Honegger: Rugby and Musical Scrums

Contributed by Dr. Ken Metz (Professor of Music, University of the Incarnate Word)

51-5xVSwtbL._SY355_.jpgHonegger’s Rugby, a piece inspired by that sport, would seem to represent an unusual phenomenon in art music. My search to find similar pieces has revealed that there are not many that relate directly to a sport or a game. (I welcome readers to add to my initial list!) Stravinsky wrote Jeu de cartes, for example, which of course deals (no pun intended) with a card game. Honegger may have been inspired by Debussy, whose Jeux features an attempt to connect musical rhythm with a bouncing tennis ball. However, Jeux is not directly inspired by the game of tennis. That most eccentric French composer, Erik Satie, did write Sports et Divertissements for piano solo, but the only actual sports subjects in the work are tennis and golf (unless you think Satie thought of yachting and fishing as sports). Bohuslav Martinů composed Half-Time, inspired by football (soccer). (Bateman 2015) I am not sure whether Take Me Out to the Ball Game (1908) should be counted as another example, since it’s mostly about watching the game (and eating at it), but even if it is, there are not that many popular songs that turn sports into music.

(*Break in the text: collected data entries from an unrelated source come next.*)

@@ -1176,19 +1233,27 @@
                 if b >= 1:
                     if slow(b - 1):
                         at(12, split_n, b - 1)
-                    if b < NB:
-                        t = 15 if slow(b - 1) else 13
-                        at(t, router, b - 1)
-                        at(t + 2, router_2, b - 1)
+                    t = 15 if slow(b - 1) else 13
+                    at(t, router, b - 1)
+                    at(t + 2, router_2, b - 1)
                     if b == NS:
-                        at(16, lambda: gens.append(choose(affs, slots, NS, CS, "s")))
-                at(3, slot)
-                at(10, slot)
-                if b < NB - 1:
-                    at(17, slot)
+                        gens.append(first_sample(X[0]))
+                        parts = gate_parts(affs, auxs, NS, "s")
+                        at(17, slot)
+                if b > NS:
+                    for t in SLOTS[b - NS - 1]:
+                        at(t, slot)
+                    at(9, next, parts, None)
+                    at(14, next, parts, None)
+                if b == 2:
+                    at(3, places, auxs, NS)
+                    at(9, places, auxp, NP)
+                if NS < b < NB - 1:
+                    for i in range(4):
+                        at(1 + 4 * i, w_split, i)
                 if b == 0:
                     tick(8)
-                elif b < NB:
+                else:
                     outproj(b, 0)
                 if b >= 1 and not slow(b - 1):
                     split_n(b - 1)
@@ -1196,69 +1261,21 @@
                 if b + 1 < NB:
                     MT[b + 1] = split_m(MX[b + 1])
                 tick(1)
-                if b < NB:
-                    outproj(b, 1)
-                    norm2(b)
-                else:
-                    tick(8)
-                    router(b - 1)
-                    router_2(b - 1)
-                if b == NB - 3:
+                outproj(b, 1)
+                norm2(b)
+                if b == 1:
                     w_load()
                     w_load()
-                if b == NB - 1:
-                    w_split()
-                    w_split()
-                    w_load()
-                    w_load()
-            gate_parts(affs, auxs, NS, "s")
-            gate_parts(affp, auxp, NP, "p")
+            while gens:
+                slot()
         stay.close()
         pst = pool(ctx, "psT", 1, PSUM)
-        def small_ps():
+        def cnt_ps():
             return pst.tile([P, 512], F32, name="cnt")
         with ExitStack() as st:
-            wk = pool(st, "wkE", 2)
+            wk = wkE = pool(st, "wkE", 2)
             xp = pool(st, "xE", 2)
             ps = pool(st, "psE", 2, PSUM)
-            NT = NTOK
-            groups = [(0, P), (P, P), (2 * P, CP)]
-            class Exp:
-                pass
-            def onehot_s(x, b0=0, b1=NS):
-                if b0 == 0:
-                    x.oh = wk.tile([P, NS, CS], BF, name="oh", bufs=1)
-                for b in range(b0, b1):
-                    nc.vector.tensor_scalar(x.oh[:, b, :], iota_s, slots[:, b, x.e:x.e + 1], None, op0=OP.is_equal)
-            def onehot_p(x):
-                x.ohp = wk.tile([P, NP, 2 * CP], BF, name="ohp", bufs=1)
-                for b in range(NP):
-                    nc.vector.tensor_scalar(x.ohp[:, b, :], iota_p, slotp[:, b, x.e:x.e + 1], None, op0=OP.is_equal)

One reason for the small number of sports-related pieces of art music is that team sports such as rugby and soccer were a development of the later nineteenth century, so composers before that time simply didn’t have them to write about. Before the nineteenth century, the hunt was a sort of sport, and there is much music inspired by its sounds and rhythms, but it would be a stretch to call it a team sport. Suffice it to say that there are not many pieces of concert music that aim to depict or are motivated by a team sport. But I would like to suggest another reason that composers have avoided writing pieces about team sports by discussing Honegger’s Rugby at more length.

Here, then, is Honegger’s statement about the piece:

“I very much like football (soccer), but I prefer rugby. I find it more spontaneous, more direct and closer to nature than football, which is a more scientific game. I am aware of a carefully controlled rhythm in football and for me the savage, brusque, untidy and desperate rhythm of rugby is more attractive. It would be wrong to consider my piece as program music. All it does is to try to express, in my own musician’s language, the attacks and ripostes of the game, and the rhythm and color of a match at the Colombes Stadium; I honestly feel it is only right to name my sources. That is the reason why this short composition bears the title of Rugby.” (Waters 1997)

Honegger distances himself from “program music,” focusing instead on the kinetics of rugby expressed through pitch and rhythm. One would assume that the words “brusque, untidy, and desperate” would connote dissonant pitch collections and rhythmic conflict. Here I’m particularly interested in how Honegger treats rhythm, because that is an important aspect of his most well known music.

In Pacific 231, for example, Honegger uses a rhythmic crescendo as a formal organizational principle. (Waters, 1997) It’s easy to hear this principle in the piece’s gradual change to faster rhythms on a hypermetrical level, because it evokes a train leaving the station, increasing its speed, and slowing down to arrive at its destination. The locomotive motive, if you will, integrates well with a plan in which rhythmic crescendo and decrescendo combine with rhythmic displacement and polyrhythm to create an arch form structure that parallels a familiar real-world event.

A similar use of rhythmic crescendo informs the structure of Rugby; however, the effect here is less successful. I think the problem lies in the game of rugby itself and the nature of team sports in general. I think that the way a rugby game unfolds in time does not create a fitting model for musical form, because the rhythmic ebb and flow of the many events in a game conflicts with the rhythmic crescendo employed in Honegger’s piece.

Perhaps the kinetic profile of a game such as rugby or basketball could be used as a model for musical form if the game could be temporally stretched, so that one event in the game could occupy a much larger time span in music, like a slow-motion replay in musical terms. Imagine that the speed of the players could be reduced to that of performers in Japanese noh theater. If this could be the speed of a game of rugby, then music might provide a more suitable architectural parallel. To look at the situation in reverse, I suppose a game like rugby is like a piece of music that has too many different and unrelated changes in rhythmic structure, too many climatic points. How many times can music effectively portray the same sets of recurring events such as scrums without losing its focus and overall momentum? Honegger must have struggled to fit his compositional process onto rugby, a struggle happily absent from Pacific 231.

Sources Cited

Bateman, Anthony. Sport, Music, Identities. Oxford: Routledge, 2015.

Waters, Keith John. “Rhythmic and Contrapuntal Structures in the Music of Arthur Honegger” (Ph.D. Dissertation, Rochester University, 1997).